The shortest distance problem by using Gram-Schmidt Process

Question

I wish to find the shortest distance from the point $v=\langle1,1,2\rangle$ to the plane $x_1+x_2-x_3+1=0$, and it is obvious that the point $v$ is not on the plane. I first find the basis of the plane, whose vectors are $\langle-1,0,0\rangle,\langle-1,1,0\rangle,\langle1,0,1\rangle$. Next I use the Gram-Schmidt Process to find the orthonormal basis, which is $v_1=\langle-1,0,0\rangle,v_2=\langle0,1,0\rangle,v_3=\langle0,0,1\rangle$. Then, the shortest distance vector is $$v'=v-\sum_{k=1}^3 \langle v,v_k\rangle.$$

However, I kept getting the result to be 0. I really do not know where went wrong. Any help, please.

Answer 1

The plane is $H = \{ x | \langle d, x \rangle = \alpha \}$, where $d=(1,1,-1)^T$, and $\alpha = -1$. Let $v = (1,1,2)^T$.

The nearest point on $H$ to $v$ can be found by solving $\langle d, v+\lambda d \rangle = \alpha$, which gives $\lambda = \frac{\alpha-\langle d, v \rangle}{\|d\|^2}$.

The shortest distance is given by $\|v-(v+\lambda d) \| = |\lambda| \|d \| = | \frac{\alpha-\langle d, v \rangle}{\|d\|} | = \frac{1}{\sqrt{3}}$.

Addendum: To see why this is basically the Gram Schmidt process (or part thereof):

Let $b_2,b_3$ be any two vectors such that $d,b_2,b_3$ span $\mathbb{R}^3$. Apply the Gram Schmidt process to get $n_1,n_2,n_3$. We have $n_1 = \frac{d}{\|d\|} $, of course, and since $n_2 \bot d$ and $n_3 \bot d$, we see that $n_2,n_3$ lie on the plane $\langle d , x \rangle = 0$. Furthermore, we see that the point $\frac{\alpha}{\|d\|} n_1$ lies on the plane $H$ above.
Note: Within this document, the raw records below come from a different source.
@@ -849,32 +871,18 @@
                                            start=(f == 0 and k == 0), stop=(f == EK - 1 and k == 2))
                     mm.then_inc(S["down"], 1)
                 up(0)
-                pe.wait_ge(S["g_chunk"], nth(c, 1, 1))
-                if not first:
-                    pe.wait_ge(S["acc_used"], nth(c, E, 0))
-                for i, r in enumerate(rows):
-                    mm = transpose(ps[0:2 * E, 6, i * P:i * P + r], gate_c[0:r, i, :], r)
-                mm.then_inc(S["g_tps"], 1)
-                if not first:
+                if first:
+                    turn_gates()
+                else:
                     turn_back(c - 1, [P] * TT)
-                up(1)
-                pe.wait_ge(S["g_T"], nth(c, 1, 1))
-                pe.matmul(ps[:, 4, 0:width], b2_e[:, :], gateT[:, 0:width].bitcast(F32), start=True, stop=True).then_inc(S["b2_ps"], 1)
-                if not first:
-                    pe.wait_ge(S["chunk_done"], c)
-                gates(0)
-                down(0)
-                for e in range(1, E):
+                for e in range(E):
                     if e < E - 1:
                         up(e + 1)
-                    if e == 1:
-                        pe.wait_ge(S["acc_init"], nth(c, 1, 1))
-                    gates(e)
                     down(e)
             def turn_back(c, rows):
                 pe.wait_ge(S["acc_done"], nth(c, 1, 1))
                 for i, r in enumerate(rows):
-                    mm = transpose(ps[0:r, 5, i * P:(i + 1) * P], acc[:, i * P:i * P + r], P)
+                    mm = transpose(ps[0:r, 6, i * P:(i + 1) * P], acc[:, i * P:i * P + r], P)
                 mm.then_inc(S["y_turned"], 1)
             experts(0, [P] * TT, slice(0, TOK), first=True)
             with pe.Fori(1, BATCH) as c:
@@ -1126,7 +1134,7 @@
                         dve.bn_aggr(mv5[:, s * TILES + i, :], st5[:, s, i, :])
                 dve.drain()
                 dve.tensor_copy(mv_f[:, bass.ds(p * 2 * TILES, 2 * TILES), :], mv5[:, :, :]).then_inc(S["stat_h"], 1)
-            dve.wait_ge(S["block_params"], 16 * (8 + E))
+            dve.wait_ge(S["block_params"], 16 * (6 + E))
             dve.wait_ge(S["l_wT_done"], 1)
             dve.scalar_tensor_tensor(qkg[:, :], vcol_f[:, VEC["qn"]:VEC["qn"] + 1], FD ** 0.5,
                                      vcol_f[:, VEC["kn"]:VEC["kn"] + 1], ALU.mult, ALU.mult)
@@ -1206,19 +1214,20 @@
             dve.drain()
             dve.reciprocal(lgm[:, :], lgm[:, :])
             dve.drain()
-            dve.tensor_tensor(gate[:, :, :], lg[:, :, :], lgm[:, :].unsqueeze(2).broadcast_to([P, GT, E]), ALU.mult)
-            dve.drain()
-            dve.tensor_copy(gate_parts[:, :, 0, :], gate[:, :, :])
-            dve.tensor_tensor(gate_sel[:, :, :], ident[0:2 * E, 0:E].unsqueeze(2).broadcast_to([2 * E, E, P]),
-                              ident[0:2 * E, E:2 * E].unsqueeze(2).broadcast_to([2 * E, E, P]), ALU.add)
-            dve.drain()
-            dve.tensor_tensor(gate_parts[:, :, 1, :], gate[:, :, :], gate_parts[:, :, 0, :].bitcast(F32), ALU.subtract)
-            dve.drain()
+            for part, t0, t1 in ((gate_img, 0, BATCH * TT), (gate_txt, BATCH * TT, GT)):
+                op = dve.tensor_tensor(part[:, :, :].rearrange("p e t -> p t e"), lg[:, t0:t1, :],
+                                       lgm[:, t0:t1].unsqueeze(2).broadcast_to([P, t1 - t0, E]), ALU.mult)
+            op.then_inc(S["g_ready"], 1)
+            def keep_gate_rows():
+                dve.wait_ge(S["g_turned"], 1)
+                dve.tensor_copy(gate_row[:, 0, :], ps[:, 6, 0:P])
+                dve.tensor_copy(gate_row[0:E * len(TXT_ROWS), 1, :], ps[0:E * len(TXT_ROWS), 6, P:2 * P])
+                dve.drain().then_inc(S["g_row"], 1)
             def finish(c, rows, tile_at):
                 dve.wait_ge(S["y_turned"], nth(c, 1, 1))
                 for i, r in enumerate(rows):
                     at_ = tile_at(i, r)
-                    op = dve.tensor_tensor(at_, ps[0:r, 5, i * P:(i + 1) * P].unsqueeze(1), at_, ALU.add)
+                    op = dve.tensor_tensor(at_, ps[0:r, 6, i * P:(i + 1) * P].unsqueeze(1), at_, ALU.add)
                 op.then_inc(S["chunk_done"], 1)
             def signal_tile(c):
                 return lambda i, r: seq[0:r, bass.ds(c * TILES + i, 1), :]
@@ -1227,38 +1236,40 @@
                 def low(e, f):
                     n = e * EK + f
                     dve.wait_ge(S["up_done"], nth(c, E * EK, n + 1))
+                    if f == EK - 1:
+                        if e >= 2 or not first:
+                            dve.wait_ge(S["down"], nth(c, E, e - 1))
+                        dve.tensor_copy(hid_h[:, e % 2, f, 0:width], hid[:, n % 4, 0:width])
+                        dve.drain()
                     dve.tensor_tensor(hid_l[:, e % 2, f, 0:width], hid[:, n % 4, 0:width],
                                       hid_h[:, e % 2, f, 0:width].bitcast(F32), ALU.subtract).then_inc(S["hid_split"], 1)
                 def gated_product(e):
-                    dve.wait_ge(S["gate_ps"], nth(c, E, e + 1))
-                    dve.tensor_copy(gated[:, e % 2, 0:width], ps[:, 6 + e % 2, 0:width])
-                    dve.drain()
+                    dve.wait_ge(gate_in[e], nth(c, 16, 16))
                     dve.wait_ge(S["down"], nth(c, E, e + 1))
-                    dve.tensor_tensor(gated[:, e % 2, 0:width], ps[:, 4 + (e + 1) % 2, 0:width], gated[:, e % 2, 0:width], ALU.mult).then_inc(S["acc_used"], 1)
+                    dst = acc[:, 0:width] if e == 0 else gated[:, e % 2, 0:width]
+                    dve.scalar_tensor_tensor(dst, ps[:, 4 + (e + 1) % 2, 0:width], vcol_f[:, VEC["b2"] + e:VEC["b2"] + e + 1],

Hence every point $p$ on the plane is give by $p=\frac{\alpha}{\|d\|} n_1 + \beta_2 n_2 + \beta_3 n_3$, where $\beta_i$ are arbitrary.

Now project $v$ onto $n_1,n_2,n_3$ to get $v = \gamma_1 n_1 + \gamma_2 n_2 + \gamma_3 n_3$. Then the distance (or rather distance squared) from $v$ to a point on the plane is given by $\|v-p\|^2 = |\gamma_1-\frac{\alpha}{\|d\|}|^2+ |\gamma_2-\beta_2|^2 + |\gamma_3-\beta_2|^2$, from which we see that the minimum distance (choosing $\beta_2, \beta_3$ appropriately) is $|\gamma_1-\frac{\alpha}{\|d\|}|$. Since $\gamma_1 = \langle v, n_1 \rangle = \langle v, \frac{d}{\|d\|} \rangle$, we obtain the value $| \frac{\alpha-\langle d, v \rangle}{\|d\|} |$ as above.
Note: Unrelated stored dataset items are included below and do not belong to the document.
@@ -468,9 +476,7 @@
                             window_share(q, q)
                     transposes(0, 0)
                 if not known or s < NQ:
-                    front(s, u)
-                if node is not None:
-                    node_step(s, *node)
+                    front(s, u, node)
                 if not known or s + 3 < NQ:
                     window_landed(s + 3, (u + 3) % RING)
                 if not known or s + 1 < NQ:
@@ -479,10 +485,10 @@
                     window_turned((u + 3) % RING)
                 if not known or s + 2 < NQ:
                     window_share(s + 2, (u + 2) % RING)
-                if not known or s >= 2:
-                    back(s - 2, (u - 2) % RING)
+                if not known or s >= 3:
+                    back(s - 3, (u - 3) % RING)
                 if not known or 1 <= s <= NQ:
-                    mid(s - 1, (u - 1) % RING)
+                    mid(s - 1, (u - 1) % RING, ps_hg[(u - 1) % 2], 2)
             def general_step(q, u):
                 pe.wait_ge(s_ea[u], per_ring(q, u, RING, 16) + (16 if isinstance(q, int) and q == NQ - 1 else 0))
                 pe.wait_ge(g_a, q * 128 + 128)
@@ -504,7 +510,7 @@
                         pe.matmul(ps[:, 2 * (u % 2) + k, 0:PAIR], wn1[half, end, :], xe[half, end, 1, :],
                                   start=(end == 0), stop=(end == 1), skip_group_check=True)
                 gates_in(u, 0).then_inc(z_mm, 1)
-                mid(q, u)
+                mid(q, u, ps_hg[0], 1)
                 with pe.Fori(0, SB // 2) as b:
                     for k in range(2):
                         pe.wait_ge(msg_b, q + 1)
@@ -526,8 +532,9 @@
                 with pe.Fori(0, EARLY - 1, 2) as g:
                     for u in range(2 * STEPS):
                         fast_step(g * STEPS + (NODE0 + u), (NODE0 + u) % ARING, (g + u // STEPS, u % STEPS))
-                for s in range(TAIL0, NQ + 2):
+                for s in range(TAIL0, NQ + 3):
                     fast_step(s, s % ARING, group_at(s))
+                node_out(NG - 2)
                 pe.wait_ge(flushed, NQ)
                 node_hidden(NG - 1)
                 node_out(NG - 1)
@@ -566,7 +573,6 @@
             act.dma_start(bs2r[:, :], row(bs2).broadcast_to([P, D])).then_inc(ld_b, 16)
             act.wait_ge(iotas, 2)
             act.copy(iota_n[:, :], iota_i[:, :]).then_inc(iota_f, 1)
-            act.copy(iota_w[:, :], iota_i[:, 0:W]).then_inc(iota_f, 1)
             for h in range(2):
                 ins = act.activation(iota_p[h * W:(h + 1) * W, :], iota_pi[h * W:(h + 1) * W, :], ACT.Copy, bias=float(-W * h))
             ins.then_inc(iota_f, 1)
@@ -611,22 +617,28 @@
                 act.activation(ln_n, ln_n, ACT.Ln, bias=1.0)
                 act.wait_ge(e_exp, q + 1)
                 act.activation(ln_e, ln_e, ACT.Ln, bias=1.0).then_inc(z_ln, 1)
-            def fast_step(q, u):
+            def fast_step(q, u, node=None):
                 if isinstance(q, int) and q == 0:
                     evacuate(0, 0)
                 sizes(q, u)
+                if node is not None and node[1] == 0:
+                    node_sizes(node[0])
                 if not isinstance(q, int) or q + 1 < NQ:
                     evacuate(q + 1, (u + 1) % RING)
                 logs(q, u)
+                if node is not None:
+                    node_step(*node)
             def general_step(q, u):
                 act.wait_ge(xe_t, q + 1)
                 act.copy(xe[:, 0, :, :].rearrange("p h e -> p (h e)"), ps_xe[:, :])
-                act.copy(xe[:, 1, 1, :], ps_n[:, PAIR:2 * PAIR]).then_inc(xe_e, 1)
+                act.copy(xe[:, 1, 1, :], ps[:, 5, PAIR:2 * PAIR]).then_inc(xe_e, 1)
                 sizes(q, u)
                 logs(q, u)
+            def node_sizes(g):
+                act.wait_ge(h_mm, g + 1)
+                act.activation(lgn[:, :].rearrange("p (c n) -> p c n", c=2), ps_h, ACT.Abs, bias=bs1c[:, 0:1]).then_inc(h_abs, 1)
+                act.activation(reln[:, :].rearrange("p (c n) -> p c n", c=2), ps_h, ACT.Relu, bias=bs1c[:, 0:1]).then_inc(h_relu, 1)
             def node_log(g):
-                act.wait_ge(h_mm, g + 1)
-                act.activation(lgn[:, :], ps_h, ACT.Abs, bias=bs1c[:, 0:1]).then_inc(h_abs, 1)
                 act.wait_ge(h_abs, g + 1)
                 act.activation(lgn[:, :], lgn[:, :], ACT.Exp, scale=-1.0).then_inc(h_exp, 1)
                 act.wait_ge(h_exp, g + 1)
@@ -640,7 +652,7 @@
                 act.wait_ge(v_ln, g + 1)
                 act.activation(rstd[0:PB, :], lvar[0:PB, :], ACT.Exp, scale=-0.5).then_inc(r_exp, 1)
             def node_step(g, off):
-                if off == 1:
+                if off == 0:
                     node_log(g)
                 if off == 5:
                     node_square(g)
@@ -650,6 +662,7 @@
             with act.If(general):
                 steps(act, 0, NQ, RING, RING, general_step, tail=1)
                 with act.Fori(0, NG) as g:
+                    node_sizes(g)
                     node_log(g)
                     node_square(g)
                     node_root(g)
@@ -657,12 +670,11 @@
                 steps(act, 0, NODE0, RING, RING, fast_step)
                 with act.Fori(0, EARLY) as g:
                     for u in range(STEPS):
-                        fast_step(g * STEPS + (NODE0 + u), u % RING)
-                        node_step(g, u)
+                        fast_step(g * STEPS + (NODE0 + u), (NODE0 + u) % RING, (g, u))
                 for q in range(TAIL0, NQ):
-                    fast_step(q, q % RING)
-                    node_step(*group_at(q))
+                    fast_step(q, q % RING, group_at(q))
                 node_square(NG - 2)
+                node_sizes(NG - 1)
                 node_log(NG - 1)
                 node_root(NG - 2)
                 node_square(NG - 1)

Since we do not need to compute the nearest point, we only need compute $\gamma_1$, hence we only need the first step of the Gram Schmidt process applied to $d$ followed by the projection of $v$ onto this first element.

Answer 2

Another way is given by finding the minimum of $d(v,H)^2$ (we use the fact that for any point on $H$, $x_3=x_1+x_2+1$): $$ d(v,H)^2=(x_1-1)^2+(x_2-1)^2+(x_1+x_2-1)^2, $$ $$ \frac{\partial d(v,H)^2}{\partial x_1}=2(2x_1+x_2-2),$$ $$ \frac{\partial d(v,H)^2}{\partial x_2}=2(x_1+2x_2-2),$$ so by annihilating partial derivatives we get that the projection of $v$ on $H$ is the point $P: (2/3,2/3,7/3)$ having distance $1/\sqrt{3}$ from $v$. Still another way to find the distance is to operate a translation in order to bring $v$ in the origin and $H$ in the plane having equation: $$ (x_1-1)+(x_2-1)-(x_3-2)+1 = x_1+x_2-x_3+1 = 0,$$ that is $H$ again, for instance. Now $d(v,H)$ is equal to the distance between the origin and the plane through $(-1,0,0),(0,-1,0),(0,0,1)$, i.e. the height of a right tetrahedron. In general, the distance of the plane $$ a x_1 + b x_2 + c x_3 = d $$ from the origin is exactly equal to $\frac{|d|}{\sqrt{a^2+b^2+c^2}} $.